*REQUIRED WORK*: Using the listing below, please gather every line containing the word "check".

*DATA SHOWN*:
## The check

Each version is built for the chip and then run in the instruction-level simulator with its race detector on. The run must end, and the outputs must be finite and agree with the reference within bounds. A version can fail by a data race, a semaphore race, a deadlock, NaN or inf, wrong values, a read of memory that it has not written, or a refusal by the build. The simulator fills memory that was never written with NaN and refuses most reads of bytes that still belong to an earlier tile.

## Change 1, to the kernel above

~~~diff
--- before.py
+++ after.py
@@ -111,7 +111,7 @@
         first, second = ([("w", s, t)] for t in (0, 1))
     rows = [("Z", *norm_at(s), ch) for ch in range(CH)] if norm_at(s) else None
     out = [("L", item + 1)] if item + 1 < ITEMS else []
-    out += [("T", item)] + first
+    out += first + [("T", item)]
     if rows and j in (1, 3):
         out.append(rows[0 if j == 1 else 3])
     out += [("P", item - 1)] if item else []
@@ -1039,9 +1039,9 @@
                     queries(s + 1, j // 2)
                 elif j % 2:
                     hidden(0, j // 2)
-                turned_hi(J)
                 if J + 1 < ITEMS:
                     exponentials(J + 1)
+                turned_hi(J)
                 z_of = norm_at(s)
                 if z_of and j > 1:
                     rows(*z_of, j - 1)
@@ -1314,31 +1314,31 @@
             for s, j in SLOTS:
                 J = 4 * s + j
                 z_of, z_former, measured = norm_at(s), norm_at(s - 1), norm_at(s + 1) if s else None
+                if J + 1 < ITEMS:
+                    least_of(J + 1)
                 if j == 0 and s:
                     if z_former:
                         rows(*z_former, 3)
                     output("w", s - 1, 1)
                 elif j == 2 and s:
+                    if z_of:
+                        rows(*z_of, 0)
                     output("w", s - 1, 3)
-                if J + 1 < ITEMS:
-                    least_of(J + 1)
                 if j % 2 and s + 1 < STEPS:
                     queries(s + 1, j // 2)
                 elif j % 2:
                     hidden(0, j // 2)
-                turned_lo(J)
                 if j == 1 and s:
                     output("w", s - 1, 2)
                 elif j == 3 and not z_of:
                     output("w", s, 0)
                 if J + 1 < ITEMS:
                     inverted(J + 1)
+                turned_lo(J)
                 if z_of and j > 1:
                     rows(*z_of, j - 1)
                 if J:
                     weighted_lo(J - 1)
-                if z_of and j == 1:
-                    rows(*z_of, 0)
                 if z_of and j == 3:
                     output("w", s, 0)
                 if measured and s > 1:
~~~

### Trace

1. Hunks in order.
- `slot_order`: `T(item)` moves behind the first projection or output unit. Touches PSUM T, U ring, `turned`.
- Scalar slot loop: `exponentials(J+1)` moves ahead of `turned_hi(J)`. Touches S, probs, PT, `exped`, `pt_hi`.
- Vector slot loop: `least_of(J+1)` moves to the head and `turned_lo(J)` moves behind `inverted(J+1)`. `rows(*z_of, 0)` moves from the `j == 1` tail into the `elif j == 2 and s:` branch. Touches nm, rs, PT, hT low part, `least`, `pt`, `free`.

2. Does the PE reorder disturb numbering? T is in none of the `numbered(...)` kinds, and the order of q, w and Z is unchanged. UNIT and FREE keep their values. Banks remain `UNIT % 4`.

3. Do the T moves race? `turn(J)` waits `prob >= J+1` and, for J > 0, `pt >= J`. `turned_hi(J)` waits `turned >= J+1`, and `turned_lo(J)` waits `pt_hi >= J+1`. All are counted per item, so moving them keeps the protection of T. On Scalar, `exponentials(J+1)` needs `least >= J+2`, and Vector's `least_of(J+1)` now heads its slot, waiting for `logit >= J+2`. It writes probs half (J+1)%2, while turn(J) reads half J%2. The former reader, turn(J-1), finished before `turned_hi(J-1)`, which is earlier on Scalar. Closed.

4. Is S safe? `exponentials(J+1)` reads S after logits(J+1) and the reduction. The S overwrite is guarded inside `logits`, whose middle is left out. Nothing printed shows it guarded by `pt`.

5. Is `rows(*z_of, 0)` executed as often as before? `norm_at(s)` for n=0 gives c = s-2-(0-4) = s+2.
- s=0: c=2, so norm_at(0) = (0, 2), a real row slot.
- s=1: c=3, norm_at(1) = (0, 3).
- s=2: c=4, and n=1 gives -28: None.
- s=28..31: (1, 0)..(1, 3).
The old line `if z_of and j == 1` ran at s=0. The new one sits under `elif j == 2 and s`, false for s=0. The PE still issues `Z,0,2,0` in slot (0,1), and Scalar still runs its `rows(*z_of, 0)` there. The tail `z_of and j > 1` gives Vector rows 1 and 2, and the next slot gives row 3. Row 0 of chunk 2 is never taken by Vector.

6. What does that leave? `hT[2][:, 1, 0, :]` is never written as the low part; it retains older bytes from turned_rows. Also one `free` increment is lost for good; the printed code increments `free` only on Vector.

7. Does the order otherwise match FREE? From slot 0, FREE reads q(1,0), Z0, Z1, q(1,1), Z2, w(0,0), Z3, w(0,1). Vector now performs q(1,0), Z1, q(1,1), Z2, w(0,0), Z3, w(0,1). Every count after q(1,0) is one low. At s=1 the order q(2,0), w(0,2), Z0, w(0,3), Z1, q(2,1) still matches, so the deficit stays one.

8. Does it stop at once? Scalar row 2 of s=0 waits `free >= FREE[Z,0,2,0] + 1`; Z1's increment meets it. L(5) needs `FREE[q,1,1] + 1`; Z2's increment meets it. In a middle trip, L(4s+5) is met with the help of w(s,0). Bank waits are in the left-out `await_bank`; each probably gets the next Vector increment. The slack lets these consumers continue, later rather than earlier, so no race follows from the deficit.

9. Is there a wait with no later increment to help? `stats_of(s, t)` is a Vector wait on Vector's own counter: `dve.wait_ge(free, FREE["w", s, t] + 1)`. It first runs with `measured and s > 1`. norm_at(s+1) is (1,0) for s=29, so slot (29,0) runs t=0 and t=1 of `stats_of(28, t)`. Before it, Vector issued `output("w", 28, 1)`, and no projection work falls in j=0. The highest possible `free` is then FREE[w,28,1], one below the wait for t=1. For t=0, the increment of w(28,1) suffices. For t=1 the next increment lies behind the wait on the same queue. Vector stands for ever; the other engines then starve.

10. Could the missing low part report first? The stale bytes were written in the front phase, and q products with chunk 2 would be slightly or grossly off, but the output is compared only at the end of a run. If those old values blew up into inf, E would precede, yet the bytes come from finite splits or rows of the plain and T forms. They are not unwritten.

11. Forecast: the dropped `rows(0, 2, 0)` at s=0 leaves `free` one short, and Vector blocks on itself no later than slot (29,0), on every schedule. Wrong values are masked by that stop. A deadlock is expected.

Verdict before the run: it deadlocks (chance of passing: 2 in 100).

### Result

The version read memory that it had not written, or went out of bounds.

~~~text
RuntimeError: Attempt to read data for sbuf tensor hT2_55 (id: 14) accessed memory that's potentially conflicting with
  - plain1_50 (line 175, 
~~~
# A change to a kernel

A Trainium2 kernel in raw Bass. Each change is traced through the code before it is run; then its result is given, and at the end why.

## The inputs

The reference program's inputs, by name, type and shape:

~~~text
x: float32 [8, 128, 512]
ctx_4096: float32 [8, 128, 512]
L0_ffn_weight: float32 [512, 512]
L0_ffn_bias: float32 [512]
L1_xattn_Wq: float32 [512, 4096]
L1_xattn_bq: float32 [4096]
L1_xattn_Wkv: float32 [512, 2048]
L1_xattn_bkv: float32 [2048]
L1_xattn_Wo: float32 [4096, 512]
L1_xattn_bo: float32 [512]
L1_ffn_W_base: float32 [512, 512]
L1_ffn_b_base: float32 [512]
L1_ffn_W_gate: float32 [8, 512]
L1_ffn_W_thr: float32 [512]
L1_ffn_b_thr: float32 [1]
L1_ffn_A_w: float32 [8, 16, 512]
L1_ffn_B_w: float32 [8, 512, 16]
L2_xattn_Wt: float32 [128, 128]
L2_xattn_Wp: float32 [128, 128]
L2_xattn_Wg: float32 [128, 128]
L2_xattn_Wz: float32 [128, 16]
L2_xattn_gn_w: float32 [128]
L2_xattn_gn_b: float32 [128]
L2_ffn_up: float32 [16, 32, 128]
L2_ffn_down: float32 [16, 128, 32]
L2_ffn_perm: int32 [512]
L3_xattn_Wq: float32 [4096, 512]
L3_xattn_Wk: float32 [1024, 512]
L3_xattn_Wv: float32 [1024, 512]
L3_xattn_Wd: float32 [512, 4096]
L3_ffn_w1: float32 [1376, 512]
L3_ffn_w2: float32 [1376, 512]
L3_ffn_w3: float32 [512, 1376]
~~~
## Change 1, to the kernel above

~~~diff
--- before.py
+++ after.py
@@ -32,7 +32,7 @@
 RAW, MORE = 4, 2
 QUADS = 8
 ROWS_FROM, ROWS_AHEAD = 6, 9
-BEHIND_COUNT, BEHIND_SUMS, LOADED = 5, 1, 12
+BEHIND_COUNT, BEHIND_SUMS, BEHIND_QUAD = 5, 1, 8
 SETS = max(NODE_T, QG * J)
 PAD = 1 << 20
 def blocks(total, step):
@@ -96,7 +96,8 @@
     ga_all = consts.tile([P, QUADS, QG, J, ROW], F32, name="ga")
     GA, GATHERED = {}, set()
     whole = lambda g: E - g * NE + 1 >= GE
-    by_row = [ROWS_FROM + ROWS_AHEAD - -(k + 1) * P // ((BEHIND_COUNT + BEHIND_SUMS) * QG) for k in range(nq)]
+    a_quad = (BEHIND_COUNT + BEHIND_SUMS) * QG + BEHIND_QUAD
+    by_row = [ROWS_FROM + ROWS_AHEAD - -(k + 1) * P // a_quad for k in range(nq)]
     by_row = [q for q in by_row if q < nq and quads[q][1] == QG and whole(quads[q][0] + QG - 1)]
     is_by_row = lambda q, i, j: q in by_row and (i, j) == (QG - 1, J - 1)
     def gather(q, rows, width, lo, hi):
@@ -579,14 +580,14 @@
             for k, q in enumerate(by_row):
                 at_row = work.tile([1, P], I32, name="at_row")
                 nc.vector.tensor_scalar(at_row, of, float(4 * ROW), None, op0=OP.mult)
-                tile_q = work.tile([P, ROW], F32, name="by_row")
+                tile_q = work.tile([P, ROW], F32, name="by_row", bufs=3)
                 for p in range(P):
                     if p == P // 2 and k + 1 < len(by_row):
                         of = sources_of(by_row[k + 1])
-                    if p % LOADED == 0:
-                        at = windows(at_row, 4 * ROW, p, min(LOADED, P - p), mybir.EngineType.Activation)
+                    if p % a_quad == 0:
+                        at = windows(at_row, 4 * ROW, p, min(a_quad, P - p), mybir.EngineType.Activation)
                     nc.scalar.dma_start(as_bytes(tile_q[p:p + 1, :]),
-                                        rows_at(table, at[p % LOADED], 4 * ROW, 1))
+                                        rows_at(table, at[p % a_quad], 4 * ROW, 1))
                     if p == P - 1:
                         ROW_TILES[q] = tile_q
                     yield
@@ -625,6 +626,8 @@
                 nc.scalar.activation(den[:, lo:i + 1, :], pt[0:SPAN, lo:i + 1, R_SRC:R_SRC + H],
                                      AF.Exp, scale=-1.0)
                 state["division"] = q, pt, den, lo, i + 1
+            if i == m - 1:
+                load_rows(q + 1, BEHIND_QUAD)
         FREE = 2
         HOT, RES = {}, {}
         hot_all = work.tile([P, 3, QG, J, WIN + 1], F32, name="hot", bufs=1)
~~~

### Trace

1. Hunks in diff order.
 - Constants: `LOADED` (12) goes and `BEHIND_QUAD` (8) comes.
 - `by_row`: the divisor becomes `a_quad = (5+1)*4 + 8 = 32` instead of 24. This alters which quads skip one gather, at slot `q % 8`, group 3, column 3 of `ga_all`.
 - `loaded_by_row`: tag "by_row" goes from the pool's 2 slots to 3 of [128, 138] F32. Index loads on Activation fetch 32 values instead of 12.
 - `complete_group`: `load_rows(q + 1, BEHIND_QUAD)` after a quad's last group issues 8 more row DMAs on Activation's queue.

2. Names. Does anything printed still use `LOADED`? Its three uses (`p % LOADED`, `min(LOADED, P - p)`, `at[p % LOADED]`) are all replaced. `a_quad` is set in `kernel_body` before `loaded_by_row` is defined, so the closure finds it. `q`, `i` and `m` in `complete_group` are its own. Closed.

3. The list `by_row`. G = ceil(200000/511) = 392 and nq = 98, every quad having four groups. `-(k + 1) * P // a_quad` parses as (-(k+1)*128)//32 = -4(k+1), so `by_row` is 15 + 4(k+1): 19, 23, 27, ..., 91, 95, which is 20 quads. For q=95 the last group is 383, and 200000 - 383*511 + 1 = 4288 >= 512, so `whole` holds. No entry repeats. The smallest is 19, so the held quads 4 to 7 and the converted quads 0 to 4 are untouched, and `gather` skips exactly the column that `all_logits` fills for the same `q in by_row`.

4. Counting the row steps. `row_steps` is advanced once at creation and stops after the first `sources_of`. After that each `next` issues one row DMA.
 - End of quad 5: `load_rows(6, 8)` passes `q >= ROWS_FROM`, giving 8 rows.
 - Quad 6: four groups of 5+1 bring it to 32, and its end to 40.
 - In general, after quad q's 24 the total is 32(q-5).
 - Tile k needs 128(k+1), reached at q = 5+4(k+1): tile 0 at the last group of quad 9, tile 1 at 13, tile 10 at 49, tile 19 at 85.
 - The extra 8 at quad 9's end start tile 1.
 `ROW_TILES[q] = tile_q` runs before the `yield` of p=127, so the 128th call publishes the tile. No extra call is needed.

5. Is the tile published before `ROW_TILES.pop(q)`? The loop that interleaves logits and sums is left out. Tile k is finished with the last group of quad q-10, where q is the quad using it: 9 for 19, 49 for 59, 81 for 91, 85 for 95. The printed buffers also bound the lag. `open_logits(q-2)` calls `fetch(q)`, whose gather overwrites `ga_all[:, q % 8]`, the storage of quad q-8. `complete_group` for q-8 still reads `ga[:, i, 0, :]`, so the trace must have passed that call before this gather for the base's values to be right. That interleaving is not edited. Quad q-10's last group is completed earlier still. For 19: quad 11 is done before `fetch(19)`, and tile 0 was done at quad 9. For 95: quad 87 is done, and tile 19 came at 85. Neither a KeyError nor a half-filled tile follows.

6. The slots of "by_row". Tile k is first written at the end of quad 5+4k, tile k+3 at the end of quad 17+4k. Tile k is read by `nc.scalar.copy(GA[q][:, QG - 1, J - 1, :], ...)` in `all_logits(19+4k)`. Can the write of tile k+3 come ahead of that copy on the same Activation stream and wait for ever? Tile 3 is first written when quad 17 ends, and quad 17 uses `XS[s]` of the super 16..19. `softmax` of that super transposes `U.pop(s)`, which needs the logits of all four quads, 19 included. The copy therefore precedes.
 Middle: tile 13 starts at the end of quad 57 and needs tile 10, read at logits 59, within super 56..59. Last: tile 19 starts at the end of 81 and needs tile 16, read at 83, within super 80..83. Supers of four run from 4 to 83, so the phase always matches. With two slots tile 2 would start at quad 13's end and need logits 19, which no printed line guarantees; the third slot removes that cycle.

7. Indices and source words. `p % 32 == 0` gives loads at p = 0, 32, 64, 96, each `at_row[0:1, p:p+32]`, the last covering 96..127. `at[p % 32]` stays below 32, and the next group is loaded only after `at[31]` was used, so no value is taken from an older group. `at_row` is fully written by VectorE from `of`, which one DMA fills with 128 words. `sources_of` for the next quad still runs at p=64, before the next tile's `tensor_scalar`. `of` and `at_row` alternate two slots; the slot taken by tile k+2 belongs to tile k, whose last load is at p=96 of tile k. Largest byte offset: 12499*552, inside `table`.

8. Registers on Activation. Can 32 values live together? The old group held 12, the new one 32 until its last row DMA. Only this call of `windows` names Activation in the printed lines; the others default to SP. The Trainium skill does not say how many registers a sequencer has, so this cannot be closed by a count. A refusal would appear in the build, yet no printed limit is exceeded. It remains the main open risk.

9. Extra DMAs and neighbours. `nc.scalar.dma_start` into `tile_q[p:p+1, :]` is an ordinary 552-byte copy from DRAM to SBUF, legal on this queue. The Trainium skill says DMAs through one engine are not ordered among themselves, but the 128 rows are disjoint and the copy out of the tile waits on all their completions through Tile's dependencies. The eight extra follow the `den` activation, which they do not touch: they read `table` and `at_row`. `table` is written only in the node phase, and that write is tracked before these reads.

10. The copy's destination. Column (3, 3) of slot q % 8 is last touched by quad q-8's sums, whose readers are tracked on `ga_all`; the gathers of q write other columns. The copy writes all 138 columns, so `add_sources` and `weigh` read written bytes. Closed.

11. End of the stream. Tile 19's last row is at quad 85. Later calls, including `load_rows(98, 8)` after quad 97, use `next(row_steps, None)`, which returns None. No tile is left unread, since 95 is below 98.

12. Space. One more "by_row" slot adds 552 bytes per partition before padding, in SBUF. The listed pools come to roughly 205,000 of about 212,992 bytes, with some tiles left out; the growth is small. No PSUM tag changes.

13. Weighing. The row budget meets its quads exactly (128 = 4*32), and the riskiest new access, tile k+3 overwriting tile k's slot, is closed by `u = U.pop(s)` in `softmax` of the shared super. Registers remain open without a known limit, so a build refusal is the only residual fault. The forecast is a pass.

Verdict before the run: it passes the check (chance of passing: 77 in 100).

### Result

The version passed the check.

*SOLUTION TO THIS EXERCISE*:
## The check
Verdict before the run: it passes the check (chance of passing: 77 in 100).
The version passed the check.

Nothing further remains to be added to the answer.